__Entries shown__
Start of Block
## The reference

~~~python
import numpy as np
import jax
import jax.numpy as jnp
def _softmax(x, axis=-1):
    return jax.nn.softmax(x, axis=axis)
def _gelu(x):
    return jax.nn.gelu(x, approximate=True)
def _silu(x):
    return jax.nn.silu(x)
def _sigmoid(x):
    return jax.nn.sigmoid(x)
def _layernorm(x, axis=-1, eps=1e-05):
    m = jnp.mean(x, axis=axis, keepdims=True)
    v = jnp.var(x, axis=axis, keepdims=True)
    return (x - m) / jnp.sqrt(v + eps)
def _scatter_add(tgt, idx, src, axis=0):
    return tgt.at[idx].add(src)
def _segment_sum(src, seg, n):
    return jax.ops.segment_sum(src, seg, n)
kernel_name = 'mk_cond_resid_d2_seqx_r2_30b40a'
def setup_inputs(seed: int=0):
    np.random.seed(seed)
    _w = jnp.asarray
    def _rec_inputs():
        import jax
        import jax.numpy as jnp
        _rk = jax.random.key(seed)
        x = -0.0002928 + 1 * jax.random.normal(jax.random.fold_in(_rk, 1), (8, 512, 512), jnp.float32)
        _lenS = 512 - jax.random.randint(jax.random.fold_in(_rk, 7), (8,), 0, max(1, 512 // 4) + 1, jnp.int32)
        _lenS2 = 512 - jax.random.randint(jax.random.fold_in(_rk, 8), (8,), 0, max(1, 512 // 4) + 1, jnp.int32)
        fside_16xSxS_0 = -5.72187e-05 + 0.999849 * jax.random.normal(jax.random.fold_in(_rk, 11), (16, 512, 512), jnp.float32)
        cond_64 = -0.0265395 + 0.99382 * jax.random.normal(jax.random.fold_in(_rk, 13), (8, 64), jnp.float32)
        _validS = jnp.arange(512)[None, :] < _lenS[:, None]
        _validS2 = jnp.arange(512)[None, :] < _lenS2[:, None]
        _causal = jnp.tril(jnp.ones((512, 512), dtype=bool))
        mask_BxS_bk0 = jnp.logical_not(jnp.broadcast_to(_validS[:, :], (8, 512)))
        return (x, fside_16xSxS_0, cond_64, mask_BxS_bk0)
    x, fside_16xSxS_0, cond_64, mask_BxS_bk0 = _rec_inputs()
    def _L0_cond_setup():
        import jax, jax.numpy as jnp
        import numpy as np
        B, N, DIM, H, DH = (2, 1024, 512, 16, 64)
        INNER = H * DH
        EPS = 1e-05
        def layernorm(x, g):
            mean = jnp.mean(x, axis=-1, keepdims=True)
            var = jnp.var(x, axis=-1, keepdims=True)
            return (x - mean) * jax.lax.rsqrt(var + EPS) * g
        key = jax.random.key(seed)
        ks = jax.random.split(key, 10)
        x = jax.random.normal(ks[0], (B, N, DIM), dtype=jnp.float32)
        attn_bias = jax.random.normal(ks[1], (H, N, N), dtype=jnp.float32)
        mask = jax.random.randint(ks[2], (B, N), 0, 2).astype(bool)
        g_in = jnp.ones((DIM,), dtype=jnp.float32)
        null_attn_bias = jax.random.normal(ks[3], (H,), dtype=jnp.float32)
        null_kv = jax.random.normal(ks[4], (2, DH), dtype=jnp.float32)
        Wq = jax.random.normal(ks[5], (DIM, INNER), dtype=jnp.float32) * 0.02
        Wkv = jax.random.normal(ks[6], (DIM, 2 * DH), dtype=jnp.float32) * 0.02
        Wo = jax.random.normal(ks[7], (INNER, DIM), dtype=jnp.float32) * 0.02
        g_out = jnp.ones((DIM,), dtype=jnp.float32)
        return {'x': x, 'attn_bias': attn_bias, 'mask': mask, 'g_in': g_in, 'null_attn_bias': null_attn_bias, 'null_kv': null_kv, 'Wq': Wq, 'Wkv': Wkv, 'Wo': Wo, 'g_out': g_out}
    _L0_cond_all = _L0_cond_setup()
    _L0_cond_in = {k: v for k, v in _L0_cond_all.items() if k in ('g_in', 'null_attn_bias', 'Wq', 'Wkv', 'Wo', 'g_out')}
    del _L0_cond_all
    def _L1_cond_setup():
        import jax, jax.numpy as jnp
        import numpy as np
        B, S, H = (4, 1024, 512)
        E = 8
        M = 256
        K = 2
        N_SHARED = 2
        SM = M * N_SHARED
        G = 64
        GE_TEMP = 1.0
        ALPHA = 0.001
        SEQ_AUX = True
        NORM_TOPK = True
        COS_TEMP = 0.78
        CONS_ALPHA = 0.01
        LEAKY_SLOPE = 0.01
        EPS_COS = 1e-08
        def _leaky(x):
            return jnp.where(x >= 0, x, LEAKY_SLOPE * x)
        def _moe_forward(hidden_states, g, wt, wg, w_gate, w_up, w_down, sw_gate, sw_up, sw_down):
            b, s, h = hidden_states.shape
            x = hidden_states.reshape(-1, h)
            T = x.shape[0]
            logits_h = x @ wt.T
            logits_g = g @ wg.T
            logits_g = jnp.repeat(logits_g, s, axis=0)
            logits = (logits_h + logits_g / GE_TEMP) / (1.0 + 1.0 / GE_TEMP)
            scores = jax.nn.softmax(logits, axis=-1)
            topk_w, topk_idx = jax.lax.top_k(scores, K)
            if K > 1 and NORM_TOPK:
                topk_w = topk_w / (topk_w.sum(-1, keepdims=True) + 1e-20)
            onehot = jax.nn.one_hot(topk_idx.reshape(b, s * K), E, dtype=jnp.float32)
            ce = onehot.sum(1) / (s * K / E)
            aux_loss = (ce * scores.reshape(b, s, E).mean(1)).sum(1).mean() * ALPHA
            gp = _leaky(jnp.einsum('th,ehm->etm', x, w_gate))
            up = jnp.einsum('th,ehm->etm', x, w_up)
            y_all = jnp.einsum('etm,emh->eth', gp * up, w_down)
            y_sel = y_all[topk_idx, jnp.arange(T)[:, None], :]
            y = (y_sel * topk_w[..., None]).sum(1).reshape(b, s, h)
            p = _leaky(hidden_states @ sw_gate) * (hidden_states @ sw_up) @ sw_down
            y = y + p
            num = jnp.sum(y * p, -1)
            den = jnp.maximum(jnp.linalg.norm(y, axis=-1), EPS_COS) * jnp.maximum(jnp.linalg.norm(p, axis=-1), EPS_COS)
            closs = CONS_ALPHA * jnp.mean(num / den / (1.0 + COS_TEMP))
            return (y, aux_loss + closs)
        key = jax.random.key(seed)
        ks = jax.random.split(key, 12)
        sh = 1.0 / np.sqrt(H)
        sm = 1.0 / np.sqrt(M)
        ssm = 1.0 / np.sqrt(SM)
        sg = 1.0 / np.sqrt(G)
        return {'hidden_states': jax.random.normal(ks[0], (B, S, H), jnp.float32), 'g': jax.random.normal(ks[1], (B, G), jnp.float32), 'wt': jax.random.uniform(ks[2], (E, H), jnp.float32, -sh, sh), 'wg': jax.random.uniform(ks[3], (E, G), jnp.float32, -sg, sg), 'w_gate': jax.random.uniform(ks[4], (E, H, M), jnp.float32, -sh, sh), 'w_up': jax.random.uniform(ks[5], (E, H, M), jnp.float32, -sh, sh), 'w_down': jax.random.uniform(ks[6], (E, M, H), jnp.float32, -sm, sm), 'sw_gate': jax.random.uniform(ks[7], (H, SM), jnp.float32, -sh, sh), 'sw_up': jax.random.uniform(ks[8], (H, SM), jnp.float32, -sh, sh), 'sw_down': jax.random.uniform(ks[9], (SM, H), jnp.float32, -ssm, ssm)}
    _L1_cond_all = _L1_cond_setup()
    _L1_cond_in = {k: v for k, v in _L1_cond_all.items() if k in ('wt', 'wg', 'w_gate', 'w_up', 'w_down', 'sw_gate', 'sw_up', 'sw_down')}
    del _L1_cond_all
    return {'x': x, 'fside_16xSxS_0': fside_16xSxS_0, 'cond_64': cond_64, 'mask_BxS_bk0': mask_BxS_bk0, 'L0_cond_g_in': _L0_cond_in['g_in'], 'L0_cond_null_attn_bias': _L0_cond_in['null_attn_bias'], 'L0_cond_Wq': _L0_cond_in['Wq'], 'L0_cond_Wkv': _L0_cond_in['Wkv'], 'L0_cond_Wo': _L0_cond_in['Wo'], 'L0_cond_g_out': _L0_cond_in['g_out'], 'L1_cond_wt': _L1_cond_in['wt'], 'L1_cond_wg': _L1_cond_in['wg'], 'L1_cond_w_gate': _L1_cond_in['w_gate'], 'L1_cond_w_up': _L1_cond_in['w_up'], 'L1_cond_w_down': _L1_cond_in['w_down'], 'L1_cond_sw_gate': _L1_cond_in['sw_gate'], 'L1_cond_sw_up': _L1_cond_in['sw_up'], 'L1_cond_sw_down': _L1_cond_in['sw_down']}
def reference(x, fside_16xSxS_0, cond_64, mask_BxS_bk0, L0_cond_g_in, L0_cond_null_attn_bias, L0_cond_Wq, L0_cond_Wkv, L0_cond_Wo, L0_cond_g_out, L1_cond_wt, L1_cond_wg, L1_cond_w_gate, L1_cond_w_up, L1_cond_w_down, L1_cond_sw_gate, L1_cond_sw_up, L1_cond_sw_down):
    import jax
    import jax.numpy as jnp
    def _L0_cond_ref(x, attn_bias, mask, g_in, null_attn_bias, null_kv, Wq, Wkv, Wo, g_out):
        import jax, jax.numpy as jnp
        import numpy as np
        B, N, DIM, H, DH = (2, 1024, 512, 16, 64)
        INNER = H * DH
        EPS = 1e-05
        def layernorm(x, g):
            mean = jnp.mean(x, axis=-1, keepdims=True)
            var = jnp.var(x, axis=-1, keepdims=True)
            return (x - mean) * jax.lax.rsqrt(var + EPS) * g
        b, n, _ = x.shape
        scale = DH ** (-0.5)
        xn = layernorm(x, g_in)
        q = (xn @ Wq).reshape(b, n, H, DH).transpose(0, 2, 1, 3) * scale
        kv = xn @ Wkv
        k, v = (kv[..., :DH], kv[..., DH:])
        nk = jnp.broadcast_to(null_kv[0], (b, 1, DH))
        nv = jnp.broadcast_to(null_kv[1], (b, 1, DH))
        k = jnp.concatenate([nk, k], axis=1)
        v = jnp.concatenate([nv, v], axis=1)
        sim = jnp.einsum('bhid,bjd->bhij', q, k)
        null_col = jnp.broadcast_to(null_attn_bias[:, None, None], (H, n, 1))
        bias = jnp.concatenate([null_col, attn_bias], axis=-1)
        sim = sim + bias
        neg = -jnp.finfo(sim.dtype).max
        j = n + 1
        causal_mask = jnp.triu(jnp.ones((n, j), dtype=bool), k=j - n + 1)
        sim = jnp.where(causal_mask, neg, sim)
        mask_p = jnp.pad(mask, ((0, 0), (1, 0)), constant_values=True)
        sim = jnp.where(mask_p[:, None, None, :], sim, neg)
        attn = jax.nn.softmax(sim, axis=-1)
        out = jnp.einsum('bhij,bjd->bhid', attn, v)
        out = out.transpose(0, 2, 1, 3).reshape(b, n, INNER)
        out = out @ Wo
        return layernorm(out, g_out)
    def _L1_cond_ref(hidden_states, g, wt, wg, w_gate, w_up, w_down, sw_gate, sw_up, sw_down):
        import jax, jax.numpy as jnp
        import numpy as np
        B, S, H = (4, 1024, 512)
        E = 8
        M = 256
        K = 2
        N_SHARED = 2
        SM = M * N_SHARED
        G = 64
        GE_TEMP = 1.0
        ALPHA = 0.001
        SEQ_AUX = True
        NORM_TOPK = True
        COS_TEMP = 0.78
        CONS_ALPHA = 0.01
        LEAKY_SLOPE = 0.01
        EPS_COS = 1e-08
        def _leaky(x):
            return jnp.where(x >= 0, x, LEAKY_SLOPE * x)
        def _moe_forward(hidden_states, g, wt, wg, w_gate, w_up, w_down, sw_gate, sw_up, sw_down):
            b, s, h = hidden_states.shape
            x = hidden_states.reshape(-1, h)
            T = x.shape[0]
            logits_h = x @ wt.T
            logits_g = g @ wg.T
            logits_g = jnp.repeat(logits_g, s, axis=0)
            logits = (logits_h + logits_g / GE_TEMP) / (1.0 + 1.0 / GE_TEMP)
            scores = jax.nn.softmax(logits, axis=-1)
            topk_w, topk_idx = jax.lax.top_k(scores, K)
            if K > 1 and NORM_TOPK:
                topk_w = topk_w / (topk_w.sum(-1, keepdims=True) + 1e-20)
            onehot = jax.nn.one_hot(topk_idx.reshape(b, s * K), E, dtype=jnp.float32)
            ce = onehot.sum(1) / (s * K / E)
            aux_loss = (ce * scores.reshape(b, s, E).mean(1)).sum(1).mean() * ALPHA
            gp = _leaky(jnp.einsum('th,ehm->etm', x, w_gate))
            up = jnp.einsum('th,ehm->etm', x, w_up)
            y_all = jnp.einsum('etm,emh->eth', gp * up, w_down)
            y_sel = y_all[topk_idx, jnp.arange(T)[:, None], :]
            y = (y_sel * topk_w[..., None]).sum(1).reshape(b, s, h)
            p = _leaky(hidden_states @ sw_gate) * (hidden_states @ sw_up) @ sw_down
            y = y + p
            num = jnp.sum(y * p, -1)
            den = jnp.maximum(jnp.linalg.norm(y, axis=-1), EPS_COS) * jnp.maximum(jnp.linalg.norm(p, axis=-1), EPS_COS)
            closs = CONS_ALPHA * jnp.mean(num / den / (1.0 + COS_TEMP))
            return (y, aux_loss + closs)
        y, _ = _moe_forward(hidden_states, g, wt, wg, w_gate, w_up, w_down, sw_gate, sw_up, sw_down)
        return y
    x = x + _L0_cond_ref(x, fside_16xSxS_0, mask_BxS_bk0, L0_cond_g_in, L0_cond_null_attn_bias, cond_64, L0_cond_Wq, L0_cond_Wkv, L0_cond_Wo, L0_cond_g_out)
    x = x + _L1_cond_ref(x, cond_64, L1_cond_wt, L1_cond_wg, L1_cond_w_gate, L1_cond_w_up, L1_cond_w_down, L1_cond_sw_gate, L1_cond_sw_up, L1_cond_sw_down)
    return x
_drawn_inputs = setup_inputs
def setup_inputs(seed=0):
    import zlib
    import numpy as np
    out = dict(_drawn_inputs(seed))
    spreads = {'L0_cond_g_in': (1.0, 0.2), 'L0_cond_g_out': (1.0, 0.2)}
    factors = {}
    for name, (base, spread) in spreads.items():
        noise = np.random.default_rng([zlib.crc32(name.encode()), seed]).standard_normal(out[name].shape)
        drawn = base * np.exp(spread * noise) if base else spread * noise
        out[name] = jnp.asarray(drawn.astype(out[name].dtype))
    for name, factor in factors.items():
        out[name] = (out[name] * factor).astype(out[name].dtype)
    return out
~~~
End of Block
__What to do__
Look through the entries above. Copy each line in which the string "factors" occurs.

__Result__
    factors = {}
    for name, factor in factors.items():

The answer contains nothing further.